Now slip the necessary php options.

vi  .htaccess
Options -Indexes
php_value date.timezone 'Europe/Moscow'
php_value error_reporting 22519
php_value max_input_vars 100000
php_value max_execution_time 600
php_flag log_errors on
php_flag display_errors off
php_flag allow_call_time_pass_reference on
$ git status
$ git add .
$ git commit -m "All ready to deploy"
$ git push

Everything. We launch our website

We get to Step 4 of the installation:

It can be seen that the database parameters have already been entered. Everything, fill in the data on the administrator, then everything is trivial.

The same thing in one step. In your home directory:

$ rhc app create spdevel php-5.3 mysql-5.5 --from-code=

And you will also get And the spdevel / directory.

Option 2. We won’t be smart here, so the principle is clear.

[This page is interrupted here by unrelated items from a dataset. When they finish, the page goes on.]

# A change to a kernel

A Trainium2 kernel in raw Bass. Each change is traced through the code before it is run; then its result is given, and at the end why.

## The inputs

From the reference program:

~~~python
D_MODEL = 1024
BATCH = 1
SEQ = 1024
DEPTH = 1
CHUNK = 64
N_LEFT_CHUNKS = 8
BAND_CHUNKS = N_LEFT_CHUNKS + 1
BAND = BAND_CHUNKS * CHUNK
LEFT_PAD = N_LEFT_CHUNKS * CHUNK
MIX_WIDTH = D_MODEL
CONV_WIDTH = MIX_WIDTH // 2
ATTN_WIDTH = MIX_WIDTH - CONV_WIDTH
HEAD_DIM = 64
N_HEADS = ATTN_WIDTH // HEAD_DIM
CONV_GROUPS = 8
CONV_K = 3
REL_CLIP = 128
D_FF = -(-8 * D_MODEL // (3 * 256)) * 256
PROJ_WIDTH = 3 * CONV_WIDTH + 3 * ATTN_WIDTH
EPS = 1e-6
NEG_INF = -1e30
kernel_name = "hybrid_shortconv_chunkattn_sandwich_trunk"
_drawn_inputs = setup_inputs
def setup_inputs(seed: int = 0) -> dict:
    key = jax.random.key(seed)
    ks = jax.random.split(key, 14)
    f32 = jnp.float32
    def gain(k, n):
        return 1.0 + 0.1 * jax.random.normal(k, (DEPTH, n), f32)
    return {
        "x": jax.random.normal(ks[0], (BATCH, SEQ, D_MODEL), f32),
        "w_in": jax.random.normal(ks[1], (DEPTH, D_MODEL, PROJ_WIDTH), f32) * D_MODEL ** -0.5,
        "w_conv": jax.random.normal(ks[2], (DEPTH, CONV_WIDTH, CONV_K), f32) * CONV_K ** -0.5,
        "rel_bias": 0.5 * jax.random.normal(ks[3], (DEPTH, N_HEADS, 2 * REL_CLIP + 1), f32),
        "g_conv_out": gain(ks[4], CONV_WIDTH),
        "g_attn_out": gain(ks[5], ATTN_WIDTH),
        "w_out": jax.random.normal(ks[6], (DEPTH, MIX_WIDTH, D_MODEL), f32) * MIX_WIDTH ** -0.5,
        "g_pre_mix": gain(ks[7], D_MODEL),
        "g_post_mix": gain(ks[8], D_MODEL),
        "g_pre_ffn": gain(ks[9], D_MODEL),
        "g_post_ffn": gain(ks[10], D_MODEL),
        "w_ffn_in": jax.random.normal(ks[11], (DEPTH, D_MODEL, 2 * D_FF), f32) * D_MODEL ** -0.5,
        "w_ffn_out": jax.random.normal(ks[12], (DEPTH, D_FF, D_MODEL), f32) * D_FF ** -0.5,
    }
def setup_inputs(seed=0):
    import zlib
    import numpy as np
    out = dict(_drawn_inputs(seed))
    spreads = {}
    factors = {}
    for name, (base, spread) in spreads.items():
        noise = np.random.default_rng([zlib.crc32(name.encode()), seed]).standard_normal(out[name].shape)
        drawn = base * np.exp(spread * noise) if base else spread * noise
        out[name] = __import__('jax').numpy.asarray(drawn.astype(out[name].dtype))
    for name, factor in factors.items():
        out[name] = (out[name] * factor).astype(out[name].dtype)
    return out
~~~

$ rhc app create sp php-5.3 mysql-5.5 --from-code=
cd sp/
ls -al

Modestly so, the application itself is not there, it is there in ~ app-root / data / current (a subdirectory is added for convenience),

Actually, what is the convenience of this option:

.openshift /
├── action_hooks
│ ├── build
│ ├── deploy
│ ├── post_deploy
│ └── pre_build
├── config
│ ├── db_conf.patch
│ └── .htaccess

The scripts will be executed on the platform, the data can be placed in config, that is, when working with the same database, the sql script can be placed in config, WordPress 4 has the most necessary - plugins and themes are available, that is, such a scheme is more convenient in something. Actually in the contents of db_cong.patch and .htaccess above.


What is convenient PaaS (before IaaS) saves the developer from the work of the system administrator - no need to tinker with the configuration. Yes, with an industrial deployment, a sysadmin is a must. It’s one thing to read a written instruction, another thing is to understand how it works. Let everyone do their own thing.